This is a good thing, because very few bands are capable of producing the kind of noise that High On Fire do; furious battle metal that rages across the landscape like a pack of charging elephants. Midtempo stoner-boogie bands and mathy post-thrash metal bands are a dime a dozen these days, but few musicians have had the good sense and chops to find the sweet spot between Metallica's Kill 'em All, Celtic Frost's To Mega Therion and Black Sabbath's Sabotage. Never sacrificing their primal essence in favor of showing off their considerable chops, High On Fire do what they do better than anyone this side of Motörhead, and here's hoping they keep doing it for years to come.
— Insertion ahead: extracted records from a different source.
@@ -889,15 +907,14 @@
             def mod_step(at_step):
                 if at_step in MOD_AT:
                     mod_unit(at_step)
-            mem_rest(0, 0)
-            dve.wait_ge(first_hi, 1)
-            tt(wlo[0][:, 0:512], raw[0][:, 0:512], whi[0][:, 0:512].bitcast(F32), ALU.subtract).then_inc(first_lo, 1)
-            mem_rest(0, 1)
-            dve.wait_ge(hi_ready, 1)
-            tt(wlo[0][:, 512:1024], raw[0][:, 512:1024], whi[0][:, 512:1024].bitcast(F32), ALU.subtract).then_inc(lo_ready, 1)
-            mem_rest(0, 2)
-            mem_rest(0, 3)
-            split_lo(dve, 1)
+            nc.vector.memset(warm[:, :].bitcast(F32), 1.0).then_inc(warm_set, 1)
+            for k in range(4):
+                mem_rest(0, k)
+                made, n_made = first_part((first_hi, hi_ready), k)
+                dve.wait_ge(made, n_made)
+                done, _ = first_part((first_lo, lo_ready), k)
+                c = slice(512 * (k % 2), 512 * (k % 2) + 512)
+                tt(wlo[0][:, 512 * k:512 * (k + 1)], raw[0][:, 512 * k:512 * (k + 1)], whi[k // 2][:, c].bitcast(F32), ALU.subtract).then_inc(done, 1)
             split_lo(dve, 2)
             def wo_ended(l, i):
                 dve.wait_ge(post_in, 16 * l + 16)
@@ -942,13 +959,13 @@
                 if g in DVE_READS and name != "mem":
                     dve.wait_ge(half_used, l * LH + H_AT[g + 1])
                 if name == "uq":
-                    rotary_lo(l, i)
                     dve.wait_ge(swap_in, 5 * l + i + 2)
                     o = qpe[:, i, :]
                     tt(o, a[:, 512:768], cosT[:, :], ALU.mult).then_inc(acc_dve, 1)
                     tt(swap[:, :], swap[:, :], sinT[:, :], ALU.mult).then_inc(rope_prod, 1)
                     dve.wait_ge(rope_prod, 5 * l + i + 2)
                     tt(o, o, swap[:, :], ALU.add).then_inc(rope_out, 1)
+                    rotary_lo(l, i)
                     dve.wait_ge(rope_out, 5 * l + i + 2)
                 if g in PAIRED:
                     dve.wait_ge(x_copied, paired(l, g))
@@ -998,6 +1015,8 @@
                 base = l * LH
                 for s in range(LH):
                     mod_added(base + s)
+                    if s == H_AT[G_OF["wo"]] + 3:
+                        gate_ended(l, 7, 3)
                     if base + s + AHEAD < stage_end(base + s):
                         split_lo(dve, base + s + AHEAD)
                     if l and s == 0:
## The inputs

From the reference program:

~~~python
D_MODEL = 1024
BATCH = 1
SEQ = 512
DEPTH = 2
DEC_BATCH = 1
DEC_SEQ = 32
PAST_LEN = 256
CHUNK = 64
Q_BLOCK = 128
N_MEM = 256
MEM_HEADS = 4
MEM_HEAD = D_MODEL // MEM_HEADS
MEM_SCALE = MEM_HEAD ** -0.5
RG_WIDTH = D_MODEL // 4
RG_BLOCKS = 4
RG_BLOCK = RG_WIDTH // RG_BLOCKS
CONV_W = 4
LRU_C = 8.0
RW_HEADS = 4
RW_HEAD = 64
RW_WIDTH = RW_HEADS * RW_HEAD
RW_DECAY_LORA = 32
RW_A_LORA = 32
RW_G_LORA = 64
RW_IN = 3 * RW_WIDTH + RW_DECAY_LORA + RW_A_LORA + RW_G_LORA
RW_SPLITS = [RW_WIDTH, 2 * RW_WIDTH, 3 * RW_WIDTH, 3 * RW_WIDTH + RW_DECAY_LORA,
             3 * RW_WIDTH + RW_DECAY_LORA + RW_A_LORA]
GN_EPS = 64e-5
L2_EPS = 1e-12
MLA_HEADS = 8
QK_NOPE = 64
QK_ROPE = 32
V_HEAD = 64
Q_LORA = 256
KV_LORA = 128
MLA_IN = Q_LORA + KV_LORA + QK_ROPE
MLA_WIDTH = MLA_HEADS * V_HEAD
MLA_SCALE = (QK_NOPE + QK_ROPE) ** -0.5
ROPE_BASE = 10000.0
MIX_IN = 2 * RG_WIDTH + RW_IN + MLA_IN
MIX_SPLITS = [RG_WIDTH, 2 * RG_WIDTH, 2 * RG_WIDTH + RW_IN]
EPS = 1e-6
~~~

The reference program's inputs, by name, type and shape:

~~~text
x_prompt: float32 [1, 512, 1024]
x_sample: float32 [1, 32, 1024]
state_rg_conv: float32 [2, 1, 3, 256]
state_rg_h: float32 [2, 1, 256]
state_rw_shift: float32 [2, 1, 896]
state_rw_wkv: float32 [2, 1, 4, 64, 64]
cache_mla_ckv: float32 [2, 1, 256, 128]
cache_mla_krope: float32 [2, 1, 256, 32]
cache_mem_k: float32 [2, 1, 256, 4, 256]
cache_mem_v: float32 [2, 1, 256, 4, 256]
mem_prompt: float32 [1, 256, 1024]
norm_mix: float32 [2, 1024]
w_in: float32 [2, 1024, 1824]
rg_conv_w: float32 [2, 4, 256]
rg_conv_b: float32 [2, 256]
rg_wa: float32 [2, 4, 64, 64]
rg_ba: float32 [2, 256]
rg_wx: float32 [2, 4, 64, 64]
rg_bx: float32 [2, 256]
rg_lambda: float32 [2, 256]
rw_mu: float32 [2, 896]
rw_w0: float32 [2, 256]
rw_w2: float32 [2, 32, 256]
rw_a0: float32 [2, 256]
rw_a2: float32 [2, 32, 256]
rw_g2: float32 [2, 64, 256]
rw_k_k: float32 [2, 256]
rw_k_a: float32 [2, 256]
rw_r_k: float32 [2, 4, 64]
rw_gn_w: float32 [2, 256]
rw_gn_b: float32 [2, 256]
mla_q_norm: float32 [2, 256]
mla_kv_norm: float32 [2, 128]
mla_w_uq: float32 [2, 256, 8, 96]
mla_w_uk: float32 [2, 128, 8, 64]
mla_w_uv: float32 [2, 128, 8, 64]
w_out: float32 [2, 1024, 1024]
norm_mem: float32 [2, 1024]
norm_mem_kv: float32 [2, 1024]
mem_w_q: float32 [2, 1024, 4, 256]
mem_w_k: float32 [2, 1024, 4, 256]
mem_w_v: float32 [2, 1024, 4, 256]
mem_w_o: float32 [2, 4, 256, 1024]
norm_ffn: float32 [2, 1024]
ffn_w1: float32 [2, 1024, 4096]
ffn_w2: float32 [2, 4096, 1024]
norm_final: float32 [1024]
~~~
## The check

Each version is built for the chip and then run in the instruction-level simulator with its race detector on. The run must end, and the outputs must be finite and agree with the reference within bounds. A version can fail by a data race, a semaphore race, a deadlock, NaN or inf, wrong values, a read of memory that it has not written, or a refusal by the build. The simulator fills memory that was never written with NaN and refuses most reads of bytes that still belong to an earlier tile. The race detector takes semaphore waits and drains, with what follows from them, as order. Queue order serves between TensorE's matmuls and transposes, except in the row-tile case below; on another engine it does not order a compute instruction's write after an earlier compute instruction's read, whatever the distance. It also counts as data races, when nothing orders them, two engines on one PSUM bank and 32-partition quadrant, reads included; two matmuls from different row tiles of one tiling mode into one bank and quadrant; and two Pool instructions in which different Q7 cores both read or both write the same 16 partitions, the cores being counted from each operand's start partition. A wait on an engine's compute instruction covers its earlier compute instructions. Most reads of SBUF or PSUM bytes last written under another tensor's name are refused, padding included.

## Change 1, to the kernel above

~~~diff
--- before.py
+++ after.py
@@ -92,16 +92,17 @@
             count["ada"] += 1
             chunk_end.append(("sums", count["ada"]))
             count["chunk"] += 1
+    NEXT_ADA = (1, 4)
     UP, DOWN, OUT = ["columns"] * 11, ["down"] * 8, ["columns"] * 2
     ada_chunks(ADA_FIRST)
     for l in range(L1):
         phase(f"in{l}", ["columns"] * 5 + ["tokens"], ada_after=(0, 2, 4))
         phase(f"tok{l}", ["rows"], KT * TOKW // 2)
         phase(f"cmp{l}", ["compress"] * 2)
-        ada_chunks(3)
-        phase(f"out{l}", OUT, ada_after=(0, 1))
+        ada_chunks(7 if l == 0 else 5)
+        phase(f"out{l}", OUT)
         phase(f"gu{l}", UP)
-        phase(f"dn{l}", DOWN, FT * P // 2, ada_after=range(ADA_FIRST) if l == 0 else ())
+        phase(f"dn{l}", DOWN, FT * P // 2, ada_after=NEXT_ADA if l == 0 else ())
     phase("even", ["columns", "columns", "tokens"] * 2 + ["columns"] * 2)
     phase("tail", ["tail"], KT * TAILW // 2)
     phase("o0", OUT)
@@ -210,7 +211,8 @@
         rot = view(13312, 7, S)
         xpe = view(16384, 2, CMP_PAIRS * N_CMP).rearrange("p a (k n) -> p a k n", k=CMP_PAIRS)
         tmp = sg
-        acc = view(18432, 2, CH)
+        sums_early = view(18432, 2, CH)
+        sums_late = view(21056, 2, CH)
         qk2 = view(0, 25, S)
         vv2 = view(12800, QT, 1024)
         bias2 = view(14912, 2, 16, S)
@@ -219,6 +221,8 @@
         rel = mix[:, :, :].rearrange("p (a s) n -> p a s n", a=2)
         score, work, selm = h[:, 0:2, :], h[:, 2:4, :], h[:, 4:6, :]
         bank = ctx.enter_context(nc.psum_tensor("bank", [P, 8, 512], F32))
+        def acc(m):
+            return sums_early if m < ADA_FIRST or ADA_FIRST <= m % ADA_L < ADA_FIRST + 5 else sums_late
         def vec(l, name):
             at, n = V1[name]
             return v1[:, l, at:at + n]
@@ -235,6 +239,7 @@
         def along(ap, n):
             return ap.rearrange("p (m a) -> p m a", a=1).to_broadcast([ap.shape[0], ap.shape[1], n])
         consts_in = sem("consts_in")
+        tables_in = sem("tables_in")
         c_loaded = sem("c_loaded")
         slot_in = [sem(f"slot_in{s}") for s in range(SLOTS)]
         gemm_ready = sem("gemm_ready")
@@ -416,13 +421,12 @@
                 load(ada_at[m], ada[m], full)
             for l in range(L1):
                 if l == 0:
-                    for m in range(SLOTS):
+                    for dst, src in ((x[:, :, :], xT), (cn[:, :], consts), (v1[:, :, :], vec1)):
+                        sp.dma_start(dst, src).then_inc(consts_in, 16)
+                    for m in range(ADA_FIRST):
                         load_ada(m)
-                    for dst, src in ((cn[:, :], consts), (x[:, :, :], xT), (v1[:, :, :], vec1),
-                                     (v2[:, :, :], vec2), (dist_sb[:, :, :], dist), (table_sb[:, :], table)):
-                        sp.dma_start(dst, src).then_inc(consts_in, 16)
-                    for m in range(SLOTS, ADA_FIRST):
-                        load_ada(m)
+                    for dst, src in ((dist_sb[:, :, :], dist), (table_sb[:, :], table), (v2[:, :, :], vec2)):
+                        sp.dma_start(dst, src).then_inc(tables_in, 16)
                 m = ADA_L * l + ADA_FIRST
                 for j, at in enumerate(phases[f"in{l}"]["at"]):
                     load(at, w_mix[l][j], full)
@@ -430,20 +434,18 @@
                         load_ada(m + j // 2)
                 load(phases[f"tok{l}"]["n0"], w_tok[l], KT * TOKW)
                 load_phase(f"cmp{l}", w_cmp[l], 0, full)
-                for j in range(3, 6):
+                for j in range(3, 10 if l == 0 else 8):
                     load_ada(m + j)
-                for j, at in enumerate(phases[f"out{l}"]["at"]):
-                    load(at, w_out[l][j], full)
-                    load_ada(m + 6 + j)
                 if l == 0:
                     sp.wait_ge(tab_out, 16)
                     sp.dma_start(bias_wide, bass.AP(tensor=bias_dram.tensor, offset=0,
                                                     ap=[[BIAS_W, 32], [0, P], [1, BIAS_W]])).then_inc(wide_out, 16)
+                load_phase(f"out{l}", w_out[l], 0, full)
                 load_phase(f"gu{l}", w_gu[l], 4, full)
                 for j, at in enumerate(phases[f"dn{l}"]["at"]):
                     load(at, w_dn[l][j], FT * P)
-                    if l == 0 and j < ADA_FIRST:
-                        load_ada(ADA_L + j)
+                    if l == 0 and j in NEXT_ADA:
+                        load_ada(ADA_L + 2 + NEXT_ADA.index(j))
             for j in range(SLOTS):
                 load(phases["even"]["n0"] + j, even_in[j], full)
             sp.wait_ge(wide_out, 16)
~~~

To be honest, 2007's Death Is This Communion is a mighty tough act to follow. Produced by the legendary Jack Endino, the record was a culmination of everything that High on Fire had striven to perfect. It had a fantastic collection of songs, and managed to tie them all together in such a way that the whole album moved like a multi-headed riff colossus, single minded in its determination to lay waste to the world. Acoustic interludes and Pike's best vocal performances yet made the record an engaging listen that was heavy but varied in texture and mood and easily accessible to both heavy rock and metal fans. A classic heavy metal album by any measure, it made for the most dynamic release of their career.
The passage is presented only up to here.